Did the officers unlawfully arrest Zantello? No, for several reasons. First, the question in
this setting is not whether the officers had evidence of guilt beyond a reasonable doubt but whether
they had probable cause to believe that he had committed (or was about to commit) a crime. See
Lyons v. City of Xenia, 417 F.3d 565, 573 (6th Cir. 2005); see also Michigan v. DeFillippo, 443 U.S.
31, 37 (1979). The crime at issue makes it a felony to “assault[] another person with a[n] . . . iron
bar . . . or other dangerous weapon without intending to commit murder or to inflict great bodily
harm less than murder.” Mich. Comp. Laws § 750.82(1).

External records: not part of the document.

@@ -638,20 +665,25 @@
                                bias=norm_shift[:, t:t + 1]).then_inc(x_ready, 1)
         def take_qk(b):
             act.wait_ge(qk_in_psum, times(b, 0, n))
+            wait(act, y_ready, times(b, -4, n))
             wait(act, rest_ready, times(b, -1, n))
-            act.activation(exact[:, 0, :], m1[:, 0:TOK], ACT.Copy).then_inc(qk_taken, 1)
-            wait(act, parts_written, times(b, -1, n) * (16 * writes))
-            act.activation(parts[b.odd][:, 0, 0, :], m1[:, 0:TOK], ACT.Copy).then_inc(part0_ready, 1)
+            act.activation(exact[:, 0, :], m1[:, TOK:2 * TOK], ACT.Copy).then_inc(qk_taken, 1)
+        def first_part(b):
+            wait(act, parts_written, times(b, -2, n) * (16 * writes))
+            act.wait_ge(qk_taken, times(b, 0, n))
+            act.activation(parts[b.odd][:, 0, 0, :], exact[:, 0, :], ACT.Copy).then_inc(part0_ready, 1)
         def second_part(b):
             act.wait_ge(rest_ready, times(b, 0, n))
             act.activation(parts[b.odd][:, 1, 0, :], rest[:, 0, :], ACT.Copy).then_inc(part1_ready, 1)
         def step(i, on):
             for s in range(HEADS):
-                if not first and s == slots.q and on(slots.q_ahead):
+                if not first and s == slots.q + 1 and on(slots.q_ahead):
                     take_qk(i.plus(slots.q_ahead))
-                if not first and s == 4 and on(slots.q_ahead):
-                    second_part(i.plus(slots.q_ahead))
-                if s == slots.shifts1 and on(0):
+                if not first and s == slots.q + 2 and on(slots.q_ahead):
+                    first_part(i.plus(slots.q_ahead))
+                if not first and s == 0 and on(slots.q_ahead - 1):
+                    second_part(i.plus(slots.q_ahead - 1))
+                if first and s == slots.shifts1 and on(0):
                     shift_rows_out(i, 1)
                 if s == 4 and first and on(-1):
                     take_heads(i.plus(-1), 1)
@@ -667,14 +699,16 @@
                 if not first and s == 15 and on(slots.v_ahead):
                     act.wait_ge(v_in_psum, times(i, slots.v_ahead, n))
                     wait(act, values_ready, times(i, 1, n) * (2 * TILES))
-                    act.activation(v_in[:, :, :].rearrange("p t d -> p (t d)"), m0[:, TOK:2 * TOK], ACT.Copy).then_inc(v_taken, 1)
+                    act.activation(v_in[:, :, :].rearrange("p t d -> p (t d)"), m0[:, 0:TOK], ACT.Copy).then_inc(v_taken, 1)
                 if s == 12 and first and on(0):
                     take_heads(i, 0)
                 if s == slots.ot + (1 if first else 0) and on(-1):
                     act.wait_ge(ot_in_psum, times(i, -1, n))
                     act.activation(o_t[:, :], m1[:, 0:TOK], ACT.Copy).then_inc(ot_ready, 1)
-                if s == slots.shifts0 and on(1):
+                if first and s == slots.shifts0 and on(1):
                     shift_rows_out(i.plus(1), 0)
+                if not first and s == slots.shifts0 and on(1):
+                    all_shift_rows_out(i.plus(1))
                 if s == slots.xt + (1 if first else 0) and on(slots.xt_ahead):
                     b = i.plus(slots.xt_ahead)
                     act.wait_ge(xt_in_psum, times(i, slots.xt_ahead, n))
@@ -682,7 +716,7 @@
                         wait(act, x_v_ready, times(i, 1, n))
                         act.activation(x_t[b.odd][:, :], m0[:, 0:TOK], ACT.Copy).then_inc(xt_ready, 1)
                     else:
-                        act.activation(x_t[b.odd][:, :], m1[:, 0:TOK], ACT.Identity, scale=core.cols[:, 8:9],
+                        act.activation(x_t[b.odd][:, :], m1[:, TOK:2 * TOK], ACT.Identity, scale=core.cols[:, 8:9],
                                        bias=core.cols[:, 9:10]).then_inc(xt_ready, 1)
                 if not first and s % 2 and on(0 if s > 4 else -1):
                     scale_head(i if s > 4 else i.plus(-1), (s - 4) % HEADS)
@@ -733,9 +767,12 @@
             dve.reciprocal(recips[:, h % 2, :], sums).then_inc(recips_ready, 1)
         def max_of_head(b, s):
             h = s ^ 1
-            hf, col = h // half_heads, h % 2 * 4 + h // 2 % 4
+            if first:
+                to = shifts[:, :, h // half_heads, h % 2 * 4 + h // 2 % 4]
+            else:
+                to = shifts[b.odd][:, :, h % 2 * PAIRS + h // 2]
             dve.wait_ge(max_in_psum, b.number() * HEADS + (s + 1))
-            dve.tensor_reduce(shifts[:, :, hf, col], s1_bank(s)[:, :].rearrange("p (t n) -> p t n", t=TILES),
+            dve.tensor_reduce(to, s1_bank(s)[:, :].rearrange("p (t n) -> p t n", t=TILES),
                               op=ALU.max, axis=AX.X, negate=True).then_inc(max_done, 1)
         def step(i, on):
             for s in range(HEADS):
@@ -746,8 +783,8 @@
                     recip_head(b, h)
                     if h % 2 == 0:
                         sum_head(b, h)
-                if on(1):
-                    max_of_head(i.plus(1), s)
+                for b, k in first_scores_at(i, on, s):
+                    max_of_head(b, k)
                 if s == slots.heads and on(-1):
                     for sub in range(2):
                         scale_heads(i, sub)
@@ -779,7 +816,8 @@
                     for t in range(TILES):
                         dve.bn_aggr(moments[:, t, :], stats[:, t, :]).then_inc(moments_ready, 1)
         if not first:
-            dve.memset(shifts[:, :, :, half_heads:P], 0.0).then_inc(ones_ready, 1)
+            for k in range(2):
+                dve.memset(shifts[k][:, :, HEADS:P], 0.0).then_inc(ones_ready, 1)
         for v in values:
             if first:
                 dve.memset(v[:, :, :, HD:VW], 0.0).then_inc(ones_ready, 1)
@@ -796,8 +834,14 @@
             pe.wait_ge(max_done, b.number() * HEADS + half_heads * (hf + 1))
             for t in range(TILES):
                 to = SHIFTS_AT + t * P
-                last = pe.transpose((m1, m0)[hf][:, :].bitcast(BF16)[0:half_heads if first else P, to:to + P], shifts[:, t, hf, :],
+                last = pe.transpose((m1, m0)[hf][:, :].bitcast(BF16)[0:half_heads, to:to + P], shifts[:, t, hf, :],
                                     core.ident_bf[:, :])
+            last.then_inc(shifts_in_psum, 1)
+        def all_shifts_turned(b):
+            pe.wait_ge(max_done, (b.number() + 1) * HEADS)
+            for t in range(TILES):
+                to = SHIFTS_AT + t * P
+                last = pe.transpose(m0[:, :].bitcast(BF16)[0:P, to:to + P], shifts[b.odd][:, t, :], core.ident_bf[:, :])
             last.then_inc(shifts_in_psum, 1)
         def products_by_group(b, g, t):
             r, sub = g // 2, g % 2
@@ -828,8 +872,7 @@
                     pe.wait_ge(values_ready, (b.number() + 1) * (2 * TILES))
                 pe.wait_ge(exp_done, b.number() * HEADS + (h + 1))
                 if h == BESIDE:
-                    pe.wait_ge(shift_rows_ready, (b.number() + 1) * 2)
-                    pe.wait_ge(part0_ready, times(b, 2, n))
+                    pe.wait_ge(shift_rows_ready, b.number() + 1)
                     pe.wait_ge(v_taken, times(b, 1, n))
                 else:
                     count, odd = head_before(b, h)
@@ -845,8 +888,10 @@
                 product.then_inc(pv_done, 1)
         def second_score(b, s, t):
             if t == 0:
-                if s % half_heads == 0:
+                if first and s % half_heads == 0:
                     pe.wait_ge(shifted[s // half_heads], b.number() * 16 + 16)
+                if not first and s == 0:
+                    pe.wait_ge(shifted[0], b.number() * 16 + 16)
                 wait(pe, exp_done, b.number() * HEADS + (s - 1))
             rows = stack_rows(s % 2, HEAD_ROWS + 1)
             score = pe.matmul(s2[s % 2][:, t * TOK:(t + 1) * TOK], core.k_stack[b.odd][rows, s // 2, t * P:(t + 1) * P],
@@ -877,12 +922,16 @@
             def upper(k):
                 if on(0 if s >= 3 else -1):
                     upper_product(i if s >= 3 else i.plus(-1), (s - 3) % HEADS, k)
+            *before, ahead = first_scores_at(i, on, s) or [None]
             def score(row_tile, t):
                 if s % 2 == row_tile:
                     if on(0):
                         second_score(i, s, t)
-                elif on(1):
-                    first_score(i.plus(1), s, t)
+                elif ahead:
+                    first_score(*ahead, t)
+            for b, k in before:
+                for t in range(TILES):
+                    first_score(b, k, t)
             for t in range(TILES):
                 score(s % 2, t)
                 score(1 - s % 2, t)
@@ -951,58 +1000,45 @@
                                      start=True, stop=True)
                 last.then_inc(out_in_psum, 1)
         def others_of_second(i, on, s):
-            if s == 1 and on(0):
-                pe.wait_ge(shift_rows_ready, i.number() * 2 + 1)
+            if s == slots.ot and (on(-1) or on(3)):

The law thus requires “(1) an assault, (2)
with a dangerous weapon and (3) with the intent to injure or place the victim in reasonable
apprehension of an immediate battery.” People v. Avant, 597 N.W.2d 864, 869 (Mich. Ct. App.
1999).
Second, the undisputed facts show that the officers had a reasonable basis for concluding that
Zantello had violated this law or was on the verge of doing so. See Mich. Comp. Laws § 750.82(1).
Even when we view the facts through Zantello’s eyes, this is what the officers had before them.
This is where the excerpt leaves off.